▶ [Data extracts]
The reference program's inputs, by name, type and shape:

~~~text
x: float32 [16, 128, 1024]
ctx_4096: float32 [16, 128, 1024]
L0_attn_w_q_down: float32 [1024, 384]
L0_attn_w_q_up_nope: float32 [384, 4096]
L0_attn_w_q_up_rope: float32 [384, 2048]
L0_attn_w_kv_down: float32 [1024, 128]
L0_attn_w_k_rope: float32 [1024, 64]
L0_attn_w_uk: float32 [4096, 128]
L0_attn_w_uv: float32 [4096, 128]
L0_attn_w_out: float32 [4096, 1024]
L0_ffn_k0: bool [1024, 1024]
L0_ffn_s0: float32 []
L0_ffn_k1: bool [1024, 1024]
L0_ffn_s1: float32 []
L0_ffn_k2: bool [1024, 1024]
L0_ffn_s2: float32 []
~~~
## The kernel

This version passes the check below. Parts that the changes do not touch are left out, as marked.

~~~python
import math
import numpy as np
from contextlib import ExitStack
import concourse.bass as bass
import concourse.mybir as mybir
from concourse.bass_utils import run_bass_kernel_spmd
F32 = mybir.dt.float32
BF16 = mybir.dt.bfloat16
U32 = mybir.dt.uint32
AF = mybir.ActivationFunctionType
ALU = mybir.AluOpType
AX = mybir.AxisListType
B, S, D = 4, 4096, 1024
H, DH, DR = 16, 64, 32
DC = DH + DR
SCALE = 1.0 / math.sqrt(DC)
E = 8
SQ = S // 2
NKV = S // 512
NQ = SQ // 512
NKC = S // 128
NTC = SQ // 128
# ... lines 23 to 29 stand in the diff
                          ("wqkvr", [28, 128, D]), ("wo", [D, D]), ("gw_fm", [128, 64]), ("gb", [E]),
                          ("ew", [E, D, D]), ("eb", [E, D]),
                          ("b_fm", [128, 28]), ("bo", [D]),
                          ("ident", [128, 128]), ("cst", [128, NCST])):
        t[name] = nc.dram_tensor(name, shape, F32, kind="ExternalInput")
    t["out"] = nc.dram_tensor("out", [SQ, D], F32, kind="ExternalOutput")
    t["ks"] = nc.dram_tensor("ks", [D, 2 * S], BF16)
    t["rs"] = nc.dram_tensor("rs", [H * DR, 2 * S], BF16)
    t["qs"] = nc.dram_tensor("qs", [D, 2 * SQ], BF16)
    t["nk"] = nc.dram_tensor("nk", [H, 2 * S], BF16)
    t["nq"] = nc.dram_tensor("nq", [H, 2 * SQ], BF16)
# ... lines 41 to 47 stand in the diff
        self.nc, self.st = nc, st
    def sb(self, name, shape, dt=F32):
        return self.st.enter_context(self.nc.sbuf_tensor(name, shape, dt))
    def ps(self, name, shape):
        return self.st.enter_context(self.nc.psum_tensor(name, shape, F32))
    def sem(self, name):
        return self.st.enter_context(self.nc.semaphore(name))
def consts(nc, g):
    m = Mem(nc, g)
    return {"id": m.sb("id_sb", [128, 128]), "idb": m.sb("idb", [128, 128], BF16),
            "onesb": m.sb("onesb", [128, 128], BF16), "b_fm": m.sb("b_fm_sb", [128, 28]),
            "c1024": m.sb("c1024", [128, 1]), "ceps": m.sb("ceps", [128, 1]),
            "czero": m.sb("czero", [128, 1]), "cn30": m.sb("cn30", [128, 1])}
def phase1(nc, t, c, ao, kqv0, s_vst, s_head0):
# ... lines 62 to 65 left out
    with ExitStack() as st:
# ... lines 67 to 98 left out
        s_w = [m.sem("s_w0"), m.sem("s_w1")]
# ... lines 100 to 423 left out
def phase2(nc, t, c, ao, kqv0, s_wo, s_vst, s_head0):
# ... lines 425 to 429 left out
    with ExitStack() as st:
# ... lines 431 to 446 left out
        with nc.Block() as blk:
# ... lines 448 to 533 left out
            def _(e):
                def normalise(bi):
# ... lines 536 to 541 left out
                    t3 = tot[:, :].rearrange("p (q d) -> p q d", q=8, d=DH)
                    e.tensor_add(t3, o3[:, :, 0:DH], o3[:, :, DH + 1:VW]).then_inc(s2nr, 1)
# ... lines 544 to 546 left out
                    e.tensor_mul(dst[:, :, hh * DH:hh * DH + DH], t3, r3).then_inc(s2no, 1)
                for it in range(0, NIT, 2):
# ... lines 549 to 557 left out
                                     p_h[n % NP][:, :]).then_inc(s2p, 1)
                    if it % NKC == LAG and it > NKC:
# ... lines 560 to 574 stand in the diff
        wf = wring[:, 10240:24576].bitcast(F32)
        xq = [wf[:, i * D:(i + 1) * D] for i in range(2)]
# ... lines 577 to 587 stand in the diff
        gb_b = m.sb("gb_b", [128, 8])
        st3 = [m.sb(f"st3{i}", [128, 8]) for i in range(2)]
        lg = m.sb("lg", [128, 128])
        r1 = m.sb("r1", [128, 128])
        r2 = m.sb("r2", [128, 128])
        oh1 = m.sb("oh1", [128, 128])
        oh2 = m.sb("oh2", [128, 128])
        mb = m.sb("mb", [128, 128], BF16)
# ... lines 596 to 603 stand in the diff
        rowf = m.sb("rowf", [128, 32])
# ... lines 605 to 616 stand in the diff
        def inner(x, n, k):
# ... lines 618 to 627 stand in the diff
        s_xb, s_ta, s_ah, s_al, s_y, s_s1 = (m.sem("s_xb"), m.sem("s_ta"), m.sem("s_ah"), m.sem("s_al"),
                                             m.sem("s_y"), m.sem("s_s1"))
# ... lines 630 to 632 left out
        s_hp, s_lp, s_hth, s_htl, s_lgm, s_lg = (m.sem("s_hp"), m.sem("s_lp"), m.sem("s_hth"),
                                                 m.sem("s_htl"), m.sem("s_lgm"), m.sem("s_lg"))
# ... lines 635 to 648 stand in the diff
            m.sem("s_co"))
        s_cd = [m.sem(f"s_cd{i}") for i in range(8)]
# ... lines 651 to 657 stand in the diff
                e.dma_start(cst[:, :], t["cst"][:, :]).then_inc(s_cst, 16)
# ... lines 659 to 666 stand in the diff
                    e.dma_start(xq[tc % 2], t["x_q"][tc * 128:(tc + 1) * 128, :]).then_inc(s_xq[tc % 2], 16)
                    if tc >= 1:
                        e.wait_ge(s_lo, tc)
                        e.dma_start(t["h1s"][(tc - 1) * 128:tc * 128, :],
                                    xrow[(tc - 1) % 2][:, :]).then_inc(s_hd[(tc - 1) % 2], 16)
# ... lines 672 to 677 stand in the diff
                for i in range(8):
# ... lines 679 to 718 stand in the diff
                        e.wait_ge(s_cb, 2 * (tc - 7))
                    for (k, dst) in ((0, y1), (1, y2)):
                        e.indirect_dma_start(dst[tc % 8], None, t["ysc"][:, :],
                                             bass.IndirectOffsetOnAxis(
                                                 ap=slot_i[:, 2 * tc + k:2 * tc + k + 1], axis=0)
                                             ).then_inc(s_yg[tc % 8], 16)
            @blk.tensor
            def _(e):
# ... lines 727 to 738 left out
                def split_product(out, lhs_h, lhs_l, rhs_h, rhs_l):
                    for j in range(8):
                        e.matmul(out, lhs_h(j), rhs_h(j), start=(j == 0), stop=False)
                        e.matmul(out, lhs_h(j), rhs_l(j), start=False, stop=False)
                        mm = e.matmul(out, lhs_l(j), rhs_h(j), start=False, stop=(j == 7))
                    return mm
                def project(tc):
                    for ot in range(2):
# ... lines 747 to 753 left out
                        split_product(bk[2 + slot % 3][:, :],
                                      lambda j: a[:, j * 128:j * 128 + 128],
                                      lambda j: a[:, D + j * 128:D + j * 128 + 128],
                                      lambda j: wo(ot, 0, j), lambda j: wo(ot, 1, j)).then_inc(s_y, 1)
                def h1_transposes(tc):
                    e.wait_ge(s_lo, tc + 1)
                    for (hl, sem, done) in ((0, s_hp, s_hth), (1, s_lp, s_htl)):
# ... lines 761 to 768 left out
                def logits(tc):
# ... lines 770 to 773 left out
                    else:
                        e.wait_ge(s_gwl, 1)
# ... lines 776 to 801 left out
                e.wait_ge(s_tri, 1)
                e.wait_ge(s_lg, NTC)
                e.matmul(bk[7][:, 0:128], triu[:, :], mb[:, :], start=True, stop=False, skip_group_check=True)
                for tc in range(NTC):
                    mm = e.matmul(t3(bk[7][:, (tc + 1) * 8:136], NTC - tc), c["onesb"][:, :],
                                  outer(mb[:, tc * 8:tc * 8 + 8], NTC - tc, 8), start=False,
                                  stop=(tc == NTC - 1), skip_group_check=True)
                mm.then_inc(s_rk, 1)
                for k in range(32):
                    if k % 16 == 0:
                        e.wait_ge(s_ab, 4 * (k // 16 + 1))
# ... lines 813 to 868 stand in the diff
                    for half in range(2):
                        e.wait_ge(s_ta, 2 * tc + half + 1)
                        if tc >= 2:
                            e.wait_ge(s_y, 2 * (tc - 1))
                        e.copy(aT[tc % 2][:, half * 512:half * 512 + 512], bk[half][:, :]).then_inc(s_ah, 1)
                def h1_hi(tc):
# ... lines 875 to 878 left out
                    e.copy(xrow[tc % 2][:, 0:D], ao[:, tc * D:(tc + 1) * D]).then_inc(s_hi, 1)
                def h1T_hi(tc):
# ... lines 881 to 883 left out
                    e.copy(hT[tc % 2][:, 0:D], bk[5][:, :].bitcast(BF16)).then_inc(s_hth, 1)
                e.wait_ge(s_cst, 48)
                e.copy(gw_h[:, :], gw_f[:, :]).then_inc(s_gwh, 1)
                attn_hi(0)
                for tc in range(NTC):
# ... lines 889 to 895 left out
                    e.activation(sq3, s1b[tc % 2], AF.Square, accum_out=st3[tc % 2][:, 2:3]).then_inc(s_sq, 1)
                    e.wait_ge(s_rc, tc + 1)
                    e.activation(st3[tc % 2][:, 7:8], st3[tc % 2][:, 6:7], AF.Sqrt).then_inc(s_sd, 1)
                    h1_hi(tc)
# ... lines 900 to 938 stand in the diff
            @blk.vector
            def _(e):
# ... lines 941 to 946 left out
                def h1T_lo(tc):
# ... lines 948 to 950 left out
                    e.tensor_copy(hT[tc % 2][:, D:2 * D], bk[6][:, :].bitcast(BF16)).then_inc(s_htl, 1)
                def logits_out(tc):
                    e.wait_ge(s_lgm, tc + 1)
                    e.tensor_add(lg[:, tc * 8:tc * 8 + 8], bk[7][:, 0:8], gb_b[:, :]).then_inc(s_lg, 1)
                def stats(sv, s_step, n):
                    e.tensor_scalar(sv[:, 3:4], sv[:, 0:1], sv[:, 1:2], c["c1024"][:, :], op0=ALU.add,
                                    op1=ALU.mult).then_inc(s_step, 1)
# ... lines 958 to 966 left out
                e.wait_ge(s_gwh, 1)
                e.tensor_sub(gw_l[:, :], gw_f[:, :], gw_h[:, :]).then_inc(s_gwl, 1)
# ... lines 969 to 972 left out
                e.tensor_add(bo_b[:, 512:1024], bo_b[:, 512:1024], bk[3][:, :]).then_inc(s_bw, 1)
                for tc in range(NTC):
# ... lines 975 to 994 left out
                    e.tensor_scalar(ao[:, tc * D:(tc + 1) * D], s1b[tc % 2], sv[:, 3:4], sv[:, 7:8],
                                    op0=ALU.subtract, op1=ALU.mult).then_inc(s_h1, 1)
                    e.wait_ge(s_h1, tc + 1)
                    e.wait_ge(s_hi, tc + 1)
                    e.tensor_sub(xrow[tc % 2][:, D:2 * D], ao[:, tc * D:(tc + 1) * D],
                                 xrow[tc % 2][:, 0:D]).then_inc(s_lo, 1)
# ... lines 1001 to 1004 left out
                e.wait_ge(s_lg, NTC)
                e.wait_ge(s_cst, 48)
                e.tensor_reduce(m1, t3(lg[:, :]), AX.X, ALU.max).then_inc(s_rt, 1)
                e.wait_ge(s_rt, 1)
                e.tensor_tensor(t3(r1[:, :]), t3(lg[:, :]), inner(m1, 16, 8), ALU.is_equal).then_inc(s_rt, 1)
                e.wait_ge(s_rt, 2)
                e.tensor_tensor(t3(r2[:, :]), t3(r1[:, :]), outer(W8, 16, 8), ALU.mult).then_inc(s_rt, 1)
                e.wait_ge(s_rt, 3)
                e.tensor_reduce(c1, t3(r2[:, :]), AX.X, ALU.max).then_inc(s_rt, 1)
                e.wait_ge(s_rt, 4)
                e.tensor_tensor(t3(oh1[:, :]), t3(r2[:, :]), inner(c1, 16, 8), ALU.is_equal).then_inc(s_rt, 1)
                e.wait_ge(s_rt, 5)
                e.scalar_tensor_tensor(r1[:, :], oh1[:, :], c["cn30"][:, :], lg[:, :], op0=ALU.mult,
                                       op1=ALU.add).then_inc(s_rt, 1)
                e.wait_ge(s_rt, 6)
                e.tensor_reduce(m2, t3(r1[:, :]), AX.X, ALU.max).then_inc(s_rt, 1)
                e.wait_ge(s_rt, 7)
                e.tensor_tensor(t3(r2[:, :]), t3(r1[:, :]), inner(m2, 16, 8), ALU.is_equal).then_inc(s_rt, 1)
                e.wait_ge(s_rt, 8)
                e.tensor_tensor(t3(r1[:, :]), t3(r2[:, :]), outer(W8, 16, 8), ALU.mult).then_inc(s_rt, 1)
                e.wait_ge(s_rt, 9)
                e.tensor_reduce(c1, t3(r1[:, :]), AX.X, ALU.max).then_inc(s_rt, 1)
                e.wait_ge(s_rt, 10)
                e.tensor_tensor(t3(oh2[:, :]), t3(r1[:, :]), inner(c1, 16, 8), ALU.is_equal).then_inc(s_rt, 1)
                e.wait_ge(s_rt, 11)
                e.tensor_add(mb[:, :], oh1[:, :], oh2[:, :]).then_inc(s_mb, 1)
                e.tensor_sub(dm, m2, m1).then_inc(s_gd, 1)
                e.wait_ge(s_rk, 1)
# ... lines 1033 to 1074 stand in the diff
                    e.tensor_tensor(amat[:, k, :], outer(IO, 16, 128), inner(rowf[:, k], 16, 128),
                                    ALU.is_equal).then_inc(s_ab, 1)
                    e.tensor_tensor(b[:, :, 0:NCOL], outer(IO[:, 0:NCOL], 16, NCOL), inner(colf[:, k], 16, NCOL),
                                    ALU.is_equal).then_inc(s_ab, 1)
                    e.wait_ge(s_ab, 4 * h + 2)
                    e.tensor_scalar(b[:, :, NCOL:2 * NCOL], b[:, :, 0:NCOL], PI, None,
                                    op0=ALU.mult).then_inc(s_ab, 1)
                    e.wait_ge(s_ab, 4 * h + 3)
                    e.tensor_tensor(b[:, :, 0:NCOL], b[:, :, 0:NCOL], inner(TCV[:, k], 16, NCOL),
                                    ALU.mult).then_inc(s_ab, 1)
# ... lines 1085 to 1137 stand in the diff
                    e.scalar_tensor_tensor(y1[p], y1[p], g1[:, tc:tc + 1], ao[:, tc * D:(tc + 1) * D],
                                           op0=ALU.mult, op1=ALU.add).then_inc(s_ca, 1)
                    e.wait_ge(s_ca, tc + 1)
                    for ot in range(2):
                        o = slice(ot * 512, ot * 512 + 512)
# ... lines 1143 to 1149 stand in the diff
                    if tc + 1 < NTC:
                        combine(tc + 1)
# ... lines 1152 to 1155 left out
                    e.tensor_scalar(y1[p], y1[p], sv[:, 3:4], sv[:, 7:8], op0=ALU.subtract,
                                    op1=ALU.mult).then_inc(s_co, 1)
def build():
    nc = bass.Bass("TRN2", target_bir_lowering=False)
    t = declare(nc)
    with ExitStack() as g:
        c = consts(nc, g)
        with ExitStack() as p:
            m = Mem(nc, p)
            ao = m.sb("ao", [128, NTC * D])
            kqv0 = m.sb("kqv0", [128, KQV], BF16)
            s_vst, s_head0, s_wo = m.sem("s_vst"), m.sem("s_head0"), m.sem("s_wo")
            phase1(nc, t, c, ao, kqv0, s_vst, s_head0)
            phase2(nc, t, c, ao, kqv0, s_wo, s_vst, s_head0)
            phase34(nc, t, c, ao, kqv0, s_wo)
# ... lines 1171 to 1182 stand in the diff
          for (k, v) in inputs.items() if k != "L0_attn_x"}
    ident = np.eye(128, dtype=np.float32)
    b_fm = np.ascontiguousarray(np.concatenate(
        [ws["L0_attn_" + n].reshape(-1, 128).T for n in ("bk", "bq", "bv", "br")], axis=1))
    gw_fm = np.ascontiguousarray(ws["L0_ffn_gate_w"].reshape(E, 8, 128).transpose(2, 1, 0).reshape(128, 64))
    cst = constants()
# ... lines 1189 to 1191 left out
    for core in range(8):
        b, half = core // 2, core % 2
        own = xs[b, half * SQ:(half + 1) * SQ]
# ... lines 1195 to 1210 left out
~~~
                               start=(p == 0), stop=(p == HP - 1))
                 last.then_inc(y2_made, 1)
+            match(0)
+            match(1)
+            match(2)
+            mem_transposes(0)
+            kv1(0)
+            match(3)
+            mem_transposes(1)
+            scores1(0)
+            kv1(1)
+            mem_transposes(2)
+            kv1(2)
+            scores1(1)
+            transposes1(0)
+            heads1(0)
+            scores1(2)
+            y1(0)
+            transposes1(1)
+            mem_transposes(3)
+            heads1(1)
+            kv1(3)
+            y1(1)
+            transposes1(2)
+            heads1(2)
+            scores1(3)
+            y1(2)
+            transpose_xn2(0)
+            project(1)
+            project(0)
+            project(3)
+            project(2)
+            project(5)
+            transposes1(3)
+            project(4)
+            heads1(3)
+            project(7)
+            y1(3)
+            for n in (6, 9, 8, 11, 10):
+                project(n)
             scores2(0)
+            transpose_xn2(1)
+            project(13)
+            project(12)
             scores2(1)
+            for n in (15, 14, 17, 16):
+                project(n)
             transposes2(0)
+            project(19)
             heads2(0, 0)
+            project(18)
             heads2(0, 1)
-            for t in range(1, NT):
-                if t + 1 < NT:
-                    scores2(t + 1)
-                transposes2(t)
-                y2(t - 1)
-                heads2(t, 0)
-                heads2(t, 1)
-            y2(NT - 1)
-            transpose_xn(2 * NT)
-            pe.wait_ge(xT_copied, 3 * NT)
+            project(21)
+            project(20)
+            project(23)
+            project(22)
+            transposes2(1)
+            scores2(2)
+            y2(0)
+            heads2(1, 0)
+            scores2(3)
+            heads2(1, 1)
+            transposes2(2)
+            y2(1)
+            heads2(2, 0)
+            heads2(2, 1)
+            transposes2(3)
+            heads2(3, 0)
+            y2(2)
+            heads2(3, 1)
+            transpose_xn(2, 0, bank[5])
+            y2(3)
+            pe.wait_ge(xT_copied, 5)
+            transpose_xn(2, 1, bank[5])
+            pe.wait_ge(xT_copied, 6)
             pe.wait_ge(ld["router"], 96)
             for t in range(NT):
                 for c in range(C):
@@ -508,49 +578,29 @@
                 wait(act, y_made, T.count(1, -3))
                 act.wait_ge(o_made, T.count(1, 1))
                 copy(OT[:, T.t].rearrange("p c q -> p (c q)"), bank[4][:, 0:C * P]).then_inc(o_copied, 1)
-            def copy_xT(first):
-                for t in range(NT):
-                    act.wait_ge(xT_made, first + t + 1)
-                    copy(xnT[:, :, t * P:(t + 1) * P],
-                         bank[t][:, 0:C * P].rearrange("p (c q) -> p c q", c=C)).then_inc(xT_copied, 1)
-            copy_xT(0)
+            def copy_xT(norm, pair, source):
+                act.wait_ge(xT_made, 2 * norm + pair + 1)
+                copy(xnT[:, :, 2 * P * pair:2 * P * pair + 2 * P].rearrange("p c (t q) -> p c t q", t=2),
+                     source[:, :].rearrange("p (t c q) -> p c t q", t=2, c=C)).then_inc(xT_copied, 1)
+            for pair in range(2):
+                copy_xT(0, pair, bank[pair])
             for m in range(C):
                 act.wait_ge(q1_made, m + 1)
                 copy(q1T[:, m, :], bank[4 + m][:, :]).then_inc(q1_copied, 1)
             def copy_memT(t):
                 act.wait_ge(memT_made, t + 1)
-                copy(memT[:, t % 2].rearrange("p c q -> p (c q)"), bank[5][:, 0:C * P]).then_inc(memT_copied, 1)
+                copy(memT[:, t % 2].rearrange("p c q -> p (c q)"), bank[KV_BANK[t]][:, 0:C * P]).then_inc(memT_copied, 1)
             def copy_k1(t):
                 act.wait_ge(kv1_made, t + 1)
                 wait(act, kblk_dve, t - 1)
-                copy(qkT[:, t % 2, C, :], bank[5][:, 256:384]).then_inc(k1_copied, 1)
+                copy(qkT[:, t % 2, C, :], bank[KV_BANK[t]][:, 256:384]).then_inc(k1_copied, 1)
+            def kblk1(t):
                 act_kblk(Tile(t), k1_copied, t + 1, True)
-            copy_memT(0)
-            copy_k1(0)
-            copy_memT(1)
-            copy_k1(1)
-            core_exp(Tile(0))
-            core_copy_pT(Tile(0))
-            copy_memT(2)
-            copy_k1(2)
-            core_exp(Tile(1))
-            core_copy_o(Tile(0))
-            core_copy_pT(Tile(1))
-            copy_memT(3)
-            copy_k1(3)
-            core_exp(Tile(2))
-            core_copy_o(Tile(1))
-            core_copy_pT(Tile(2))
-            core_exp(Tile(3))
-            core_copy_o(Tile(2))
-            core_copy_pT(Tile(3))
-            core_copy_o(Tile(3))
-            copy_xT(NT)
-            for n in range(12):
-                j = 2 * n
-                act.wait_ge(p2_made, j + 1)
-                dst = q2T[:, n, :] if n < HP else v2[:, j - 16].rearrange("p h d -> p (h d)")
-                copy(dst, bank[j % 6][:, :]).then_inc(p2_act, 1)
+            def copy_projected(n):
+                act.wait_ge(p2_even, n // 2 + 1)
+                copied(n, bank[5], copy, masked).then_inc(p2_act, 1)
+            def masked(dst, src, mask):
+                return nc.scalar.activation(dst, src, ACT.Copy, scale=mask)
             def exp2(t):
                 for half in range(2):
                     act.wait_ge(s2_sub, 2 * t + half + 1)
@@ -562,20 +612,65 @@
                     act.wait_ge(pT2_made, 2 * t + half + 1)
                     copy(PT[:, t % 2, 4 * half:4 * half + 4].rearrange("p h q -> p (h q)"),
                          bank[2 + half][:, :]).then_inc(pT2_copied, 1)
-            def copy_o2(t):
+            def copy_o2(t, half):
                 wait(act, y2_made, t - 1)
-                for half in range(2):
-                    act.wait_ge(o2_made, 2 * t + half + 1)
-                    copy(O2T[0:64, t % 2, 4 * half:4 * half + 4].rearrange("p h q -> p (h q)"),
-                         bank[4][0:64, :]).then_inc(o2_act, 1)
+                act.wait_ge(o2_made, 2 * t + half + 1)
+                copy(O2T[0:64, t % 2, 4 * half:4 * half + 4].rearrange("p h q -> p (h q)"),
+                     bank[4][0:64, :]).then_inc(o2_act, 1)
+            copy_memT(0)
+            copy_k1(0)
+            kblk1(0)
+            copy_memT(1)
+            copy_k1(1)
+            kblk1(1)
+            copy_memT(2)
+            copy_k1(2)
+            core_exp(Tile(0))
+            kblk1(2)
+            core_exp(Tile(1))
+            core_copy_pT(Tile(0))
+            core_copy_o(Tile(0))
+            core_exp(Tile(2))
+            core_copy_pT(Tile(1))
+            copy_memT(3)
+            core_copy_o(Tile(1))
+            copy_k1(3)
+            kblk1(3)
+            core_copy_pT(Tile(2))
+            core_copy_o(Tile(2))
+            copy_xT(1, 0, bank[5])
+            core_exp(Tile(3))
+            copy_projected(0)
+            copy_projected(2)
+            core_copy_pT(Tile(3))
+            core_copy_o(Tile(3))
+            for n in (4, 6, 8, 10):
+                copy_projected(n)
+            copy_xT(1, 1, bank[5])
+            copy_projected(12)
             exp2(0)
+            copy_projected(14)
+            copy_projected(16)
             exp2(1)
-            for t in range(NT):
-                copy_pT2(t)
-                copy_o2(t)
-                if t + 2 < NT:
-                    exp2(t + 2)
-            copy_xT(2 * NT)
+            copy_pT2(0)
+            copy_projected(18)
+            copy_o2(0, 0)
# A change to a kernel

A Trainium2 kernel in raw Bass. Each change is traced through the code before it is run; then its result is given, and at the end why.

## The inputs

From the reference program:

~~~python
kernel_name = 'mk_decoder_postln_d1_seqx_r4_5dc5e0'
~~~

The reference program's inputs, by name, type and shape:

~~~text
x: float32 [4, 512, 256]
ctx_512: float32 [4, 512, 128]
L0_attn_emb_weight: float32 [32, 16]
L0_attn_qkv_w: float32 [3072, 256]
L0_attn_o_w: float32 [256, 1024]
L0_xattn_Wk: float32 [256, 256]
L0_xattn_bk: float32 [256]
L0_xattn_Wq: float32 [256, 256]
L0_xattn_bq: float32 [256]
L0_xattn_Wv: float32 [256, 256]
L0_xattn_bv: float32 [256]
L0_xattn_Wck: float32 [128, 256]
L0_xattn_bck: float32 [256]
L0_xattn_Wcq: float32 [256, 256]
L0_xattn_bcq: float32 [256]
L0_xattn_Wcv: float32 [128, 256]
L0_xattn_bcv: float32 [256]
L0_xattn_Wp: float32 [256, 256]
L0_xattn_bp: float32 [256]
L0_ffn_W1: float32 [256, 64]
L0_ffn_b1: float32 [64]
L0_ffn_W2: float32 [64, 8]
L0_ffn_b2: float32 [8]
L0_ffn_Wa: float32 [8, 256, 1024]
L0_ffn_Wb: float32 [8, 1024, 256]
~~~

▶ [Exercise requirements] Restate, word for word, the listing above from its first line through the line that contains "U32 = mybir.dt.uint32", keeping both of those lines.

▶ [Solution to this task]
The reference program's inputs, by name, type and shape:

~~~text
x: float32 [16, 128, 1024]
ctx_4096: float32 [16, 128, 1024]
L0_attn_w_q_down: float32 [1024, 384]
L0_attn_w_q_up_nope: float32 [384, 4096]
L0_attn_w_q_up_rope: float32 [384, 2048]
L0_attn_w_kv_down: float32 [1024, 128]
L0_attn_w_k_rope: float32 [1024, 64]
L0_attn_w_uk: float32 [4096, 128]
L0_attn_w_uv: float32 [4096, 128]
L0_attn_w_out: float32 [4096, 1024]
L0_ffn_k0: bool [1024, 1024]
L0_ffn_s0: float32 []
L0_ffn_k1: bool [1024, 1024]
L0_ffn_s1: float32 []
L0_ffn_k2: bool [1024, 1024]
L0_ffn_s2: float32 []
~~~
## The kernel

This version passes the check below. Parts that the changes do not touch are left out, as marked.

~~~python
import math
import numpy as np
from contextlib import ExitStack
import concourse.bass as bass
import concourse.mybir as mybir
from concourse.bass_utils import run_bass_kernel_spmd
F32 = mybir.dt.float32
BF16 = mybir.dt.bfloat16
U32 = mybir.dt.uint32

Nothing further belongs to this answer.